The American Thoracic Society continues to receive financial support from Pfizer, which is supporting its 2015 international conference in May. The commentary's author is still affiliated with the American Thoracic Society, as he is listed as being a member of the Board of Trustees of the American Thoracic Society Foundation, on which also sits the Vice President of MedCenter Sales for GlaxoSmithKline.
The rest of the story is that the commentary fails to disclose a significant financial conflict of interest of its author, which has the appearance of creating a bias in the reporting of the scientific evidence and in the formation of the opinions expressed in the article.
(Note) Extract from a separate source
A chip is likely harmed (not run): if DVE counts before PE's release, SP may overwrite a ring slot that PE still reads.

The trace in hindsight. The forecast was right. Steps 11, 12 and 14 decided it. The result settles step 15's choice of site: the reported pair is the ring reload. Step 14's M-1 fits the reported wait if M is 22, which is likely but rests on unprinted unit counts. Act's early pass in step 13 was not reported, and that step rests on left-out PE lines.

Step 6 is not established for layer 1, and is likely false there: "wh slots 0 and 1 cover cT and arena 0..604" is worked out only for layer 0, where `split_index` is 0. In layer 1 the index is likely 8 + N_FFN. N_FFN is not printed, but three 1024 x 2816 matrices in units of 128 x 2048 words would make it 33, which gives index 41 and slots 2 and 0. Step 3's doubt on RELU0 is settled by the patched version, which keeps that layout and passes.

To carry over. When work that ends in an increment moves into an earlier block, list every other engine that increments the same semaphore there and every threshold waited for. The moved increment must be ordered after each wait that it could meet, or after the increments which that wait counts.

It is particularly unfortunate that this conflict of interest was hidden from the public and the media, because news articles are reporting that e-cigarettes are a "gateway to addiction" and that they are "not a safer option." These unsupported and false conclusions are misleading the public and causing public health damage by undermining years of progress in convincing the public of the severe hazards of cigarette smoking. And unfortunately, the media and the public are not being made aware of the financial conflict of interest of the commentary's author, which would at least allow the conclusions to be taken with a grain of salt.